Parallelization can be used for the nearest neighbor index search, the smooth knn/perplexity calibration, and the optimization, which is the same approach that LargeVis takes.

You can (and should) adjust the number of threads via the n_threads, which controls the nearest neighbor and smooth knn calibration, and the n_sgd_threads parameter, which controls the number of threads used during optimization. For the n_threads, the default is the number of available cores. For n_sgd_threads the default is 0, which ensures reproducibility of results with a fixed seed.

## Python Comparison

For the datasets I’ve tried it with, the results look at least reminiscent of those obtained using the official Python implementation. Below are results for the 70,000 MNIST digits (downloaded using the snedata package). Below, is the result of using the official Python UMAP implementation (via the reticulate package). Under that is the result of using uwot.

The project documentation contains some more examples, and comparison with Python.

## Limitations and Other Issues

### Nearest Neighbor Calculation

uwot leans heavily on the Annoy library for approximate nearest neighbor search. As a result, compared to the Python version of UMAP, uwot has much more limited support for different distance measurements, and no support for sparse matrix data input.

However, uwot does let you pass in nearest neighbor data. So if you have access to other nearest neighbor methods, you can generate data that can be used with uwot. See the Nearest Neighbor Data Format article. Or if you can calculate a distance matrix for your data, you can pass it in as dist object.

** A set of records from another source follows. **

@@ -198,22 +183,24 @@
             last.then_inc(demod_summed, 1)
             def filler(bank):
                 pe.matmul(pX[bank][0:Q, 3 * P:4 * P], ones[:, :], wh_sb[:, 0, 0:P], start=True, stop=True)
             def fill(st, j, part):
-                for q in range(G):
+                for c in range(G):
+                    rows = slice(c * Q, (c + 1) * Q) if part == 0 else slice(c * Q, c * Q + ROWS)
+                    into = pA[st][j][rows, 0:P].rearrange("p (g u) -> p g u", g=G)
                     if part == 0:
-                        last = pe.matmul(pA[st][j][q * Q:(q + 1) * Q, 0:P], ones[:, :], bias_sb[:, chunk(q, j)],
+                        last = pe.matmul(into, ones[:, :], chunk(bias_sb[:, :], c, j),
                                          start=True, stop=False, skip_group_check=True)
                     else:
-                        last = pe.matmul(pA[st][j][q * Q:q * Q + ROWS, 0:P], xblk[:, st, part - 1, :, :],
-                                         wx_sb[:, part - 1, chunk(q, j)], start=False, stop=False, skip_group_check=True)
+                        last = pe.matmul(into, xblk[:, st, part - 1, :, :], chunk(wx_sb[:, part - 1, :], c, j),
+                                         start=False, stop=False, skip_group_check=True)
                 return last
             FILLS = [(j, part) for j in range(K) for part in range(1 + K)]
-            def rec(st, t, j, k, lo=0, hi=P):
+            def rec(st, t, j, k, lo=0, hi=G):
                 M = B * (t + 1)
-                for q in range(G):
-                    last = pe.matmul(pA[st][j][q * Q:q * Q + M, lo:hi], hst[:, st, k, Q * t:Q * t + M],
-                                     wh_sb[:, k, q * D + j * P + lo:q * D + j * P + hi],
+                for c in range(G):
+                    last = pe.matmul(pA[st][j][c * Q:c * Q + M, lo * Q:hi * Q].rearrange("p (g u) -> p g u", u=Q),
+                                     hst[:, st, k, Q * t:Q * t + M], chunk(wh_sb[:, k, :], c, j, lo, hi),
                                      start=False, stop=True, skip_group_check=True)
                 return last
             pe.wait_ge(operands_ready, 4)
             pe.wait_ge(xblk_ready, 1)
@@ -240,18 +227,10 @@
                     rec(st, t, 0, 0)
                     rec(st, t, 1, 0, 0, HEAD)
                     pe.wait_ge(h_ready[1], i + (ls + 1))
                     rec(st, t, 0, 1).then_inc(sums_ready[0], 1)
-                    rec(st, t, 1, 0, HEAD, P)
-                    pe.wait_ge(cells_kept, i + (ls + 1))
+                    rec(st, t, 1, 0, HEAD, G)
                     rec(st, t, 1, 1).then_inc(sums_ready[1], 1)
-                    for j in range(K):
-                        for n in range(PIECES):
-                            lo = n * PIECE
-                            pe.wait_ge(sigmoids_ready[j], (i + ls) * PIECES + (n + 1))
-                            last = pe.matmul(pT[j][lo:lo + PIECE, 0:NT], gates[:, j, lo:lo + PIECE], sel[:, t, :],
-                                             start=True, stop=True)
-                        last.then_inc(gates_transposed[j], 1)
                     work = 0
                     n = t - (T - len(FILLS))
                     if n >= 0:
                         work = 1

For larger distance matrices, you can pass in a sparseMatrix (from the Matrix package).

Experience with COIL-100, which has 49,152 features, suggests that Annoy will definitely struggle with datasets of this dimensionality. Even 3000 dimensions can cause problems, although this is not a difficulty specific to Annoy. Reducing the dimensionality with PCA to an intermediate dimensionality (e.g. 100) can help. Use e.g. pca = 100 to do this. This can also be slow on platforms without good linear algebra support and you should assure yourself that 100 principal components won’t be throwing away excessive amounts of information.

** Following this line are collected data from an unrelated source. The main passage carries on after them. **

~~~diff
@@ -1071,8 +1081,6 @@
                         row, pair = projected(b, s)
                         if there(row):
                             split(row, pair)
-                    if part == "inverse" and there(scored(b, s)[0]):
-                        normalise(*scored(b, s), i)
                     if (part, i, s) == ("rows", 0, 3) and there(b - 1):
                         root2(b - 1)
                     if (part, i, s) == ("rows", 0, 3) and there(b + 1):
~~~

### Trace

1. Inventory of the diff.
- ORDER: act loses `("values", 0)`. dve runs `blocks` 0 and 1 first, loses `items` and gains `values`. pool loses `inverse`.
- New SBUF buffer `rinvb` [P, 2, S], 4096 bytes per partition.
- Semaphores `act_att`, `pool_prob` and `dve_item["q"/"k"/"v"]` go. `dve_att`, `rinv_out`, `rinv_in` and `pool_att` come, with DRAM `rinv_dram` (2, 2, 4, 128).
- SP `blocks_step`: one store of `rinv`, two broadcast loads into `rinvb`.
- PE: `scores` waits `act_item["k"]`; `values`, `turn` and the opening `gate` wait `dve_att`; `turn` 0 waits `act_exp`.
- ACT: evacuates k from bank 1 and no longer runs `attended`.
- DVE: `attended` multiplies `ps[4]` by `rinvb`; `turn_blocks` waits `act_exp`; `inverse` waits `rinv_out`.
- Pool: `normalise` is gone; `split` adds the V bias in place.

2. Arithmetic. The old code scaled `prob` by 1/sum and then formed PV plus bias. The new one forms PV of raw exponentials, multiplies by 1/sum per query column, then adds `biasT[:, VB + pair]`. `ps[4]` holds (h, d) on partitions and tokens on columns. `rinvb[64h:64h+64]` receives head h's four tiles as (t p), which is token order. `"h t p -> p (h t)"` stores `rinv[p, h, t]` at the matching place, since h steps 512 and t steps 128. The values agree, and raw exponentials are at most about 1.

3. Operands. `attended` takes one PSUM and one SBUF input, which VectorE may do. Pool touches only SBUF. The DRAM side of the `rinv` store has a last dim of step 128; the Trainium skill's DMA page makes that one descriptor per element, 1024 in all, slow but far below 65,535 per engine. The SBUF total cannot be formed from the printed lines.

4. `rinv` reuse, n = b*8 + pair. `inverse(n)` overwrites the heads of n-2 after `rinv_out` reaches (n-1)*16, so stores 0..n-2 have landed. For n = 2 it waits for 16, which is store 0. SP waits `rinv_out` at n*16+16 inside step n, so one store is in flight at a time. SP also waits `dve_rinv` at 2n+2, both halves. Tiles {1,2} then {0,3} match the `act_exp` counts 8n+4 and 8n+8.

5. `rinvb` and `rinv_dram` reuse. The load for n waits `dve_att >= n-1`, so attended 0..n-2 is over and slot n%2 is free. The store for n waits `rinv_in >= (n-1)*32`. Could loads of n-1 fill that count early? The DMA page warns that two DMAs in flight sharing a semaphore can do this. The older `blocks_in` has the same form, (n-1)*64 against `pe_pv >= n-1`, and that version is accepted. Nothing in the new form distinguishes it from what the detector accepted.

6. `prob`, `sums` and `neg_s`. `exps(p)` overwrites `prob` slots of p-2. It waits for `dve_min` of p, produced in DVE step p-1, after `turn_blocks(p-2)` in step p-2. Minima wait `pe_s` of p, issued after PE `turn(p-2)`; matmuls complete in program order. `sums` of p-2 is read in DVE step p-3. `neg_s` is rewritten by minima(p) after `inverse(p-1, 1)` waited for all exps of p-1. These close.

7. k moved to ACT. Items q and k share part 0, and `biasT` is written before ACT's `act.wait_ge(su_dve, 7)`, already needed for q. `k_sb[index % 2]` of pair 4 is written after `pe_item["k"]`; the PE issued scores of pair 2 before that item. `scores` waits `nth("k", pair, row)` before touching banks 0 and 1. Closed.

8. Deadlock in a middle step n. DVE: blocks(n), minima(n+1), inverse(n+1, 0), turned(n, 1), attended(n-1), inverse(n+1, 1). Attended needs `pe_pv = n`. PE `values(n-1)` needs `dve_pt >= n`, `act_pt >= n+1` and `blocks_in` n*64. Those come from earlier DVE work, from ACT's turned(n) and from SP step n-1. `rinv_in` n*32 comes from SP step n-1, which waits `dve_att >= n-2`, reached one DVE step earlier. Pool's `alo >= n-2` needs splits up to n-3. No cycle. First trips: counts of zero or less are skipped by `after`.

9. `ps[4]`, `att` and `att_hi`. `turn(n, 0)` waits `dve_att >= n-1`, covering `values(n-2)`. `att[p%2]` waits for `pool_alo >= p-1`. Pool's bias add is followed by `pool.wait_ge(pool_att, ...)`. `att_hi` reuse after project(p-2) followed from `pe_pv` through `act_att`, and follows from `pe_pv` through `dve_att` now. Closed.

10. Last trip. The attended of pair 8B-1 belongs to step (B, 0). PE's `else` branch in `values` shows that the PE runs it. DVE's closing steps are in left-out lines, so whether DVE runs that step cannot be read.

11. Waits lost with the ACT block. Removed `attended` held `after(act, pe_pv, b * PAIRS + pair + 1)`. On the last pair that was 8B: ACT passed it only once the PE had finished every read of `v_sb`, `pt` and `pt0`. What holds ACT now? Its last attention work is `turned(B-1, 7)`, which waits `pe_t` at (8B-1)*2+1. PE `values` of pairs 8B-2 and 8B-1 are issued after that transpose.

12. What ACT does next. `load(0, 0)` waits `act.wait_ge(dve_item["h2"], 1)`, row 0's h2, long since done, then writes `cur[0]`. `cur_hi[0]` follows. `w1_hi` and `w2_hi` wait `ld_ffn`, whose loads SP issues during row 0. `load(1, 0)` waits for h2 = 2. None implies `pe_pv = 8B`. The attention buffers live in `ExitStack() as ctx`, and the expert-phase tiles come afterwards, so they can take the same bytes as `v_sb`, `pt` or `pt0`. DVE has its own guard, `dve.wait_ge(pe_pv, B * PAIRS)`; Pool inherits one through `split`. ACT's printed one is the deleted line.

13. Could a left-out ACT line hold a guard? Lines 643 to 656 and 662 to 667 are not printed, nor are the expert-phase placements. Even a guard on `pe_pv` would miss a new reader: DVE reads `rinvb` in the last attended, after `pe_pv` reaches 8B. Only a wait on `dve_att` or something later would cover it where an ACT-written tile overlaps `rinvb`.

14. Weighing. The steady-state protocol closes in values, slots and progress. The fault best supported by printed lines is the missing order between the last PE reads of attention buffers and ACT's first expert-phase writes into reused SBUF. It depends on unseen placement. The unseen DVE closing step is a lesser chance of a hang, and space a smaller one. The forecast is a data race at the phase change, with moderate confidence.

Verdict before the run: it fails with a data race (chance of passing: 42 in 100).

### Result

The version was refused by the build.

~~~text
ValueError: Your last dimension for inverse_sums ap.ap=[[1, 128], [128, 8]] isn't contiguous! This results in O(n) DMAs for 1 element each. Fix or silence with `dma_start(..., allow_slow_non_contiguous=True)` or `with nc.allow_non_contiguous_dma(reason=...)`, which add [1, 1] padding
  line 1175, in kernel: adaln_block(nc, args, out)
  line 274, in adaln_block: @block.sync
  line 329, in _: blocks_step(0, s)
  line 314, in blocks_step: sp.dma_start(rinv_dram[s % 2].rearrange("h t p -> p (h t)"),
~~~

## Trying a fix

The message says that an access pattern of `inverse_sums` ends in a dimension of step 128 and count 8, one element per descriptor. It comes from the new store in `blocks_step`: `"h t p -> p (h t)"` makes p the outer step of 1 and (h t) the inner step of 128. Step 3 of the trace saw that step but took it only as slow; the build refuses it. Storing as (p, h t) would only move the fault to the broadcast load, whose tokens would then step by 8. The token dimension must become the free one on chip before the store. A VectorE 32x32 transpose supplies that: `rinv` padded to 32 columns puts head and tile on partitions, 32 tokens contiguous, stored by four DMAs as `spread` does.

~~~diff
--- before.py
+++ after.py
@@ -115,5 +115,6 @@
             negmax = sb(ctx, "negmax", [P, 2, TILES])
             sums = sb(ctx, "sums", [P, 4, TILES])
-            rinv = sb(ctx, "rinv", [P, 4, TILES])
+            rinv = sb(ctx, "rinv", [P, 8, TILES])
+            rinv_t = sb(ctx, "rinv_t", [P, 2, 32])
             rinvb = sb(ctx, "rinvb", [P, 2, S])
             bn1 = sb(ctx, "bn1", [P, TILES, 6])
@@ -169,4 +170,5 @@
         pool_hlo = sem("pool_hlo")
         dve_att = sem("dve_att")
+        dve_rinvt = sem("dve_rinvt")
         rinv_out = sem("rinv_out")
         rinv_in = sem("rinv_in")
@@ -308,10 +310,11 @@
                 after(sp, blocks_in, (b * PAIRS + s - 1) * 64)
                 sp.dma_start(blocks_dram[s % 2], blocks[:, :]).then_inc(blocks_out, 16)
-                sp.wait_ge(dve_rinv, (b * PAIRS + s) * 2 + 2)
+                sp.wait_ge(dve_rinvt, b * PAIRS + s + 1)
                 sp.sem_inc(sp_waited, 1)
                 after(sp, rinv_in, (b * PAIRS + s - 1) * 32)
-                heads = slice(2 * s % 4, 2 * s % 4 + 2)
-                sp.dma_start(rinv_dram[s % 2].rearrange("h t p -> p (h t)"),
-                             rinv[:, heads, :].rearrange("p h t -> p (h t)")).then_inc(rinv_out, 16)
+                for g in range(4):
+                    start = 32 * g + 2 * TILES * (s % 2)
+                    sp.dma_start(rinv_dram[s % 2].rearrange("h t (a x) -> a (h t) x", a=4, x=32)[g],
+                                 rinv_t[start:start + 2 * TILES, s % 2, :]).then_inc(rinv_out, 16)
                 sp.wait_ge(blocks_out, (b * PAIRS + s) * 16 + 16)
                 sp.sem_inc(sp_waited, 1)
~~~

### Spectral Initialization

The spectral initialization default for umap (and the Laplacian Eigenmap initialization, init = "laplacian") can sometimes run into problems. If it fails to converge it will fall back to random initialization, but on occasion I’ve seen it take an extremely long time (a couple of hours) to converge. Recent changes have hopefully reduced the chance of this happening, but if initialization is taking more than a few minutes, I suggest stopping the calculation and using the scaled PCA (init = "spca") instead.

## Supporting Libraries

All credit to the following packages which do a lot of the hard work:

• Coordinate initialization uses RSpectra to do the eigendecomposition of the normalized Laplacian.
• The optional PCA initialization and initial dimensionality reduction uses irlba.
• The smooth k-nearest neighbor distance and stochastic gradient descent optimization routines are written in C++ (using Rcpp, aping the Python code as closely as possible.
• Some of the multi-threading code is based on RcppParallel.